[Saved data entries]
***

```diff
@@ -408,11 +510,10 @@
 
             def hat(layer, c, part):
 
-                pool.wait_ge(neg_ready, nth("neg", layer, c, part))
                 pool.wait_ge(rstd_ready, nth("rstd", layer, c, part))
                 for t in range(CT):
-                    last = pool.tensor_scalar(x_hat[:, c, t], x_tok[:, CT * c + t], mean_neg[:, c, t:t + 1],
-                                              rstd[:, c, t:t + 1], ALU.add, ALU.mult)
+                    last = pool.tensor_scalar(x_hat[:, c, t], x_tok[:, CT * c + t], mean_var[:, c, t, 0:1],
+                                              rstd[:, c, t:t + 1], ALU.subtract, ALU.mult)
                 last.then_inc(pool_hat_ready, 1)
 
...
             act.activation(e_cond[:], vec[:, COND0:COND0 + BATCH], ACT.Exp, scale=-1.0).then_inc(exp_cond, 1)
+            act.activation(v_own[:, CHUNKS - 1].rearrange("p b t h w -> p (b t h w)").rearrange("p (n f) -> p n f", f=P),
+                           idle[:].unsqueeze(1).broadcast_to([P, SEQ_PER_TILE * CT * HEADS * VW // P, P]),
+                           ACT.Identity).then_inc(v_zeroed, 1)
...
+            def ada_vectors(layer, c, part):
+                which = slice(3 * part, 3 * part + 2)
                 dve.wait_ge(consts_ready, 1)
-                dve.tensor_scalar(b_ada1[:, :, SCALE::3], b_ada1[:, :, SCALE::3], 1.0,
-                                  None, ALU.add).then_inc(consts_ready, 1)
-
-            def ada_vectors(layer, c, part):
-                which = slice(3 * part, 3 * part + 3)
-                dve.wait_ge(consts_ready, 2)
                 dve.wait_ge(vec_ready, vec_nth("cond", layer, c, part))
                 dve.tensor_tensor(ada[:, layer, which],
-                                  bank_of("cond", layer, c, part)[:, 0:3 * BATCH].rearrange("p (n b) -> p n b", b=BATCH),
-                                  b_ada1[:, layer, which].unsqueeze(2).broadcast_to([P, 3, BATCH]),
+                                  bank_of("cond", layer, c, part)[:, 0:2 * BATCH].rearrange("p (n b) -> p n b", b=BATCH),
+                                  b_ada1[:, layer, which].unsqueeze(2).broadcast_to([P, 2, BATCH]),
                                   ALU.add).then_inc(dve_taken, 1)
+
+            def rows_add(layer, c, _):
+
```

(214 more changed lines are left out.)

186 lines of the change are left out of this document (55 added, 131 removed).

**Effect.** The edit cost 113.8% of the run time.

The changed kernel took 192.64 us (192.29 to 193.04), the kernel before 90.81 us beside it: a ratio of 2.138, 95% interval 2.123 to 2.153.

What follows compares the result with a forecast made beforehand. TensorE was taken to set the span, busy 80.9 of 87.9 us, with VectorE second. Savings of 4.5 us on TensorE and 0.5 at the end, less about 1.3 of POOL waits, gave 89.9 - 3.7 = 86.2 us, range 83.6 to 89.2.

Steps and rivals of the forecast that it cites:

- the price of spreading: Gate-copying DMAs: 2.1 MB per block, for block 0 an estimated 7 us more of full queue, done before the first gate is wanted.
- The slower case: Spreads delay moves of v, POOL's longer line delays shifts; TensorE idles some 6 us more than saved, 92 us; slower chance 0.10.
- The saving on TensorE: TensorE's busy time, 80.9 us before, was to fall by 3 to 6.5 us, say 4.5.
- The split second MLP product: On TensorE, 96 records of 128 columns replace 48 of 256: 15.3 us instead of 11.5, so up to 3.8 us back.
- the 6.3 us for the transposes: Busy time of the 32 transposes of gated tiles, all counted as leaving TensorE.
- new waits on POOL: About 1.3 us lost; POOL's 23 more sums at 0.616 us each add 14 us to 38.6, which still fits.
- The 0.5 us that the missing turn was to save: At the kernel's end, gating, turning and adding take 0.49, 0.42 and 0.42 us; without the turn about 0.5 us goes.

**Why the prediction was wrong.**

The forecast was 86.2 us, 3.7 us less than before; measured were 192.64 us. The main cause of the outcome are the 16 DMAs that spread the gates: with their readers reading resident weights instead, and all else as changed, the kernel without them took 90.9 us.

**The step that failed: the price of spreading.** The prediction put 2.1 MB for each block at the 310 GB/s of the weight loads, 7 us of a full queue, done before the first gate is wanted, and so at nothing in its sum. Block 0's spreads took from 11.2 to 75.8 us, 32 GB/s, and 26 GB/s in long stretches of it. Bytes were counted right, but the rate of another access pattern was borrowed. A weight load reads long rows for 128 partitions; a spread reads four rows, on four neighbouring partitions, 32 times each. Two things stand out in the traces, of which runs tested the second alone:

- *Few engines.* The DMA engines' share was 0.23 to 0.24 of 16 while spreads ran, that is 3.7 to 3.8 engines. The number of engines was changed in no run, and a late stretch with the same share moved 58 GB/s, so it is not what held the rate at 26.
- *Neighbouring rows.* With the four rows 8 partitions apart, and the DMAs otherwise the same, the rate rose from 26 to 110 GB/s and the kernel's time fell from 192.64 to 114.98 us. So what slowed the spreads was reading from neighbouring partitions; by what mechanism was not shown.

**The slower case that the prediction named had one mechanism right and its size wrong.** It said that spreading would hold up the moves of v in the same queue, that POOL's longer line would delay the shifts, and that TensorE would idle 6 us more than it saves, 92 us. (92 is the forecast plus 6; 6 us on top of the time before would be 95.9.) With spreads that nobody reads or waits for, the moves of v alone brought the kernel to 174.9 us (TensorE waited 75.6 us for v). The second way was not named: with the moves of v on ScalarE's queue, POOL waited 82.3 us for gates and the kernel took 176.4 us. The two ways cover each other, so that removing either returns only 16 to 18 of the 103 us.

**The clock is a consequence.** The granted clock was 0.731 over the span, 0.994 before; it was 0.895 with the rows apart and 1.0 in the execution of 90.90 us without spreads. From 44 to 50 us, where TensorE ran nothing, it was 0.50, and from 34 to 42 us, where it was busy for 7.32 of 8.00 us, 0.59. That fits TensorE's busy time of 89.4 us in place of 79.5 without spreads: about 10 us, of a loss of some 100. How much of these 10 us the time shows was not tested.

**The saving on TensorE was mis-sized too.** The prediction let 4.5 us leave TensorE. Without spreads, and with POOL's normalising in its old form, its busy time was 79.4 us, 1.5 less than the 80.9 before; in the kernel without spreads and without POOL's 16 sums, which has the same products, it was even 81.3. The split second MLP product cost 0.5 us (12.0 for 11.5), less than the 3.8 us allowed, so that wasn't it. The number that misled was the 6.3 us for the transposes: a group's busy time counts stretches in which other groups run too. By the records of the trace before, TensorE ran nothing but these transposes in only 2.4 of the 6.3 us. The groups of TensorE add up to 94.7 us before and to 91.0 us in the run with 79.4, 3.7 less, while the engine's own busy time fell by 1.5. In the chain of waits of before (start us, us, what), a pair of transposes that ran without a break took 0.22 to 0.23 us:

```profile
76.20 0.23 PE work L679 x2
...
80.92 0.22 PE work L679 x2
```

***

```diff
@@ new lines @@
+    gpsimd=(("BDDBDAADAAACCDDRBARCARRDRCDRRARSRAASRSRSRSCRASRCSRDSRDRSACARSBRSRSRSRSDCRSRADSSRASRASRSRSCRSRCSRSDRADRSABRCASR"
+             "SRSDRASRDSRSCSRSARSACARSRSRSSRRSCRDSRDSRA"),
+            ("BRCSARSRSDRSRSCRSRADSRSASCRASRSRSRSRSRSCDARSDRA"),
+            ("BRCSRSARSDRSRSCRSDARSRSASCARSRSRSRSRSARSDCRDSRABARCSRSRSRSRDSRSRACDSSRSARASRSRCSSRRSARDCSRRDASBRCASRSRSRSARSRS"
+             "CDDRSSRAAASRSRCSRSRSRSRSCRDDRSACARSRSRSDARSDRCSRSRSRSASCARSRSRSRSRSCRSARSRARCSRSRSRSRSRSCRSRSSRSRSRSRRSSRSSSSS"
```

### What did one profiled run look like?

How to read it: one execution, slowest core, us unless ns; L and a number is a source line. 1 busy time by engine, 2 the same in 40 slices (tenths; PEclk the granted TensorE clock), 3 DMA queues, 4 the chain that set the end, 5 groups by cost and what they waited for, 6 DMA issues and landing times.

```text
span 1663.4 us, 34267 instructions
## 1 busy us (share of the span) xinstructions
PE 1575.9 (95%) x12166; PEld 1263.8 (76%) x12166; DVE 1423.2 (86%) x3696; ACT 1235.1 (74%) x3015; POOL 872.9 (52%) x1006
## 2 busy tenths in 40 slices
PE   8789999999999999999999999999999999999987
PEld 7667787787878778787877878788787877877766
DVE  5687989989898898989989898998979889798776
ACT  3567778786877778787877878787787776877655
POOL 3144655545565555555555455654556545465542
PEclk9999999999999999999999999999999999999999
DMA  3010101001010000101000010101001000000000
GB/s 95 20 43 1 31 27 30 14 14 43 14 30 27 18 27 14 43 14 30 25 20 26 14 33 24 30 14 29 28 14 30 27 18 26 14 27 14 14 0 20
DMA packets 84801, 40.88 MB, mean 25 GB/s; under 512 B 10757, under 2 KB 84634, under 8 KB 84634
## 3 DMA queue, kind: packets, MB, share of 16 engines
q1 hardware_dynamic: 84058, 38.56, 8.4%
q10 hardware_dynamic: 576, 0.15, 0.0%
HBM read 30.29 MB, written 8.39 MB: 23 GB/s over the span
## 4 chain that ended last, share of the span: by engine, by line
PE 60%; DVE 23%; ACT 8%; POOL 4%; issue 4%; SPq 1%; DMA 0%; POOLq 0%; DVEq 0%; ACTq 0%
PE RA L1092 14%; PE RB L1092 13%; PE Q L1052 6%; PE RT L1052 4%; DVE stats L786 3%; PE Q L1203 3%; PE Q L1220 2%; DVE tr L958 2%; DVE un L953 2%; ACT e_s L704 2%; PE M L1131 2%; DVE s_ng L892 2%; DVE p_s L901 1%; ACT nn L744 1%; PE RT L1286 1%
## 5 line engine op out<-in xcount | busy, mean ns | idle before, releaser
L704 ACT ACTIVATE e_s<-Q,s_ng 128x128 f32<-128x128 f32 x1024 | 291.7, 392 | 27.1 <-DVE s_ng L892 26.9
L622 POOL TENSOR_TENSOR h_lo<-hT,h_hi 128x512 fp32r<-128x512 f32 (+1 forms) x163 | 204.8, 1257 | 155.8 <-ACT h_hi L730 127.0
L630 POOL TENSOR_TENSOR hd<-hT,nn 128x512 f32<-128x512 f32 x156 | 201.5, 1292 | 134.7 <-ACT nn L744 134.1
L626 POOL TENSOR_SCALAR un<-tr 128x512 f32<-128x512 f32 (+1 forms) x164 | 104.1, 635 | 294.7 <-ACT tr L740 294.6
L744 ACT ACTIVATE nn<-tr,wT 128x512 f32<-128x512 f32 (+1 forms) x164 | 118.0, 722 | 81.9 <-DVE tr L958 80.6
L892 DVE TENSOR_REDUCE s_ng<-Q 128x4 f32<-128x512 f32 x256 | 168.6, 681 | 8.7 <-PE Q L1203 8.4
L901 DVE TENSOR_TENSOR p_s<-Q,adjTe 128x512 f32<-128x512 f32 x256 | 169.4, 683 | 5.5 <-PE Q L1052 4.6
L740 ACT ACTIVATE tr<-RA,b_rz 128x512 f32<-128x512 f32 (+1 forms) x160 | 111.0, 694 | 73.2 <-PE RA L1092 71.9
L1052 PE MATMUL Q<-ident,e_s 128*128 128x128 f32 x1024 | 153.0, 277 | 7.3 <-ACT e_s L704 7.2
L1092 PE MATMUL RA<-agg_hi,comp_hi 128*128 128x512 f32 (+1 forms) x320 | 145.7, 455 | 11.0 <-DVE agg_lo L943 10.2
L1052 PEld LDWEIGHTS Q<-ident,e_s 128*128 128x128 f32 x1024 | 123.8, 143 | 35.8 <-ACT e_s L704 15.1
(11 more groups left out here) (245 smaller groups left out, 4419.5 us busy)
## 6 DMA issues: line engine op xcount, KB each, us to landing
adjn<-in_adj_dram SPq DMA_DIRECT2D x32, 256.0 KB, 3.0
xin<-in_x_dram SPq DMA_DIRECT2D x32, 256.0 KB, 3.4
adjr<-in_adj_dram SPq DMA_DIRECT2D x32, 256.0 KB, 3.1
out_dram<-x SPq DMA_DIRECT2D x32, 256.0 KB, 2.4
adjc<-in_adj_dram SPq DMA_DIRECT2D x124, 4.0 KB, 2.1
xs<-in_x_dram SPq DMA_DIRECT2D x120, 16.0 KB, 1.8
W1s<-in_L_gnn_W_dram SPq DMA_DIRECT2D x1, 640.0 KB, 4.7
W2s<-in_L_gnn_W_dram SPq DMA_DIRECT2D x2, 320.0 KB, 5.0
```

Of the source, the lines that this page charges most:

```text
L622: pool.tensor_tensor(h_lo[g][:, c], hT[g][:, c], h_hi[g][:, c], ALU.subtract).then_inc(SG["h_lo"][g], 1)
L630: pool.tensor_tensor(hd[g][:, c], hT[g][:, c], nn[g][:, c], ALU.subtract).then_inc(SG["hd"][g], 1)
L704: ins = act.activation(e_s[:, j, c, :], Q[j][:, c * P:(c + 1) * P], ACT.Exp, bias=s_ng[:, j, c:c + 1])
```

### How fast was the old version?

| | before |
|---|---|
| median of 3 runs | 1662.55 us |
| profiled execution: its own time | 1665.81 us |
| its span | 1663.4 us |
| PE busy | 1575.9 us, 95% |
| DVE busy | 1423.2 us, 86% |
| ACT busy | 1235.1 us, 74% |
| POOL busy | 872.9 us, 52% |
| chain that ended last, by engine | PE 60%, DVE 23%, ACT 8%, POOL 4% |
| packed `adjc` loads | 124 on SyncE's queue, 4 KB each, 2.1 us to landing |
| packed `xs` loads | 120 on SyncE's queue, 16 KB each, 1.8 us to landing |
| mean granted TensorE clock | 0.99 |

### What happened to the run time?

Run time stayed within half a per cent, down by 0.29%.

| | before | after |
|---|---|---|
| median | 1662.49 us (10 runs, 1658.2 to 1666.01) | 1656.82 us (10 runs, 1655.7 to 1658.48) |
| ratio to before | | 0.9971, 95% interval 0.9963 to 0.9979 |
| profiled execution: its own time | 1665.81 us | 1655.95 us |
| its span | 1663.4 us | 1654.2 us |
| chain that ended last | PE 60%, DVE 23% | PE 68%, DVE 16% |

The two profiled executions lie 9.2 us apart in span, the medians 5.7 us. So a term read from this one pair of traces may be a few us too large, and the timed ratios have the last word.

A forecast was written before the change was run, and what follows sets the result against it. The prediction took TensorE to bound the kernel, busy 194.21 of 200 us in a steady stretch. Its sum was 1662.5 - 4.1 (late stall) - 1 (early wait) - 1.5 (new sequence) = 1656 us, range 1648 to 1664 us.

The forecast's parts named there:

***

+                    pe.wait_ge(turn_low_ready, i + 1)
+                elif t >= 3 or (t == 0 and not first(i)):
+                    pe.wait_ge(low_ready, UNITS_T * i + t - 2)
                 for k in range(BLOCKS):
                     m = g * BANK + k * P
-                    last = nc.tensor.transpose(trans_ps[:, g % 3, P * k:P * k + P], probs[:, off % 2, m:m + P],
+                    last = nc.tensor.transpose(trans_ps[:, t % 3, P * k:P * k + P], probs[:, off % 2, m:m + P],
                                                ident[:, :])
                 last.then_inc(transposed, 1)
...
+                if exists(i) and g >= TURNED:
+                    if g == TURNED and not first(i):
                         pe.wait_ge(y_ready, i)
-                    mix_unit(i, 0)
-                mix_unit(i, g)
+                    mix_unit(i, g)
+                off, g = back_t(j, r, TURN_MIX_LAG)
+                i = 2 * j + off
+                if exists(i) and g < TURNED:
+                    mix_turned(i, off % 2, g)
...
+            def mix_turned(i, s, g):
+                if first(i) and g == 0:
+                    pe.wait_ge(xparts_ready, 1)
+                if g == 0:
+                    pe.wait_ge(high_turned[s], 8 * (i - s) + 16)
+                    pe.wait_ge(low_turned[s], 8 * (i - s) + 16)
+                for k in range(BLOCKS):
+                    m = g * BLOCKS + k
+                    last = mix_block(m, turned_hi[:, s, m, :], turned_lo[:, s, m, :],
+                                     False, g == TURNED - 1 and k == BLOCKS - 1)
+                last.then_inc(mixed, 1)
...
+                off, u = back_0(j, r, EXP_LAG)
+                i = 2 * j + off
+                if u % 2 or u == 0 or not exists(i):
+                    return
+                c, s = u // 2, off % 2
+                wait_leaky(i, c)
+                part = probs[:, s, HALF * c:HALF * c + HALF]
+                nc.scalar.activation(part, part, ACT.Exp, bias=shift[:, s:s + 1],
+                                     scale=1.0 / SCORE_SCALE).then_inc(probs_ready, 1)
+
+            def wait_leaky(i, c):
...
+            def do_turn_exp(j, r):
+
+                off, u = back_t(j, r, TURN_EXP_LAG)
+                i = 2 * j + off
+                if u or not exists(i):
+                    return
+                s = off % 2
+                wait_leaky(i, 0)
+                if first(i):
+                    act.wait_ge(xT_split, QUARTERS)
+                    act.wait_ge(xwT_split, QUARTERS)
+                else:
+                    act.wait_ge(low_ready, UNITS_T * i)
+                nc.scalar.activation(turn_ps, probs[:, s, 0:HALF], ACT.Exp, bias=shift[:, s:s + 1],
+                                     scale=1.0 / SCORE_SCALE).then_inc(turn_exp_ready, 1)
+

***

» Exercise requirements: Wherever the string "work" appears in the entries above, list that line.

» Result of the task:
76.20 0.23 PE work L679 x2
80.92 0.22 PE work L679 x2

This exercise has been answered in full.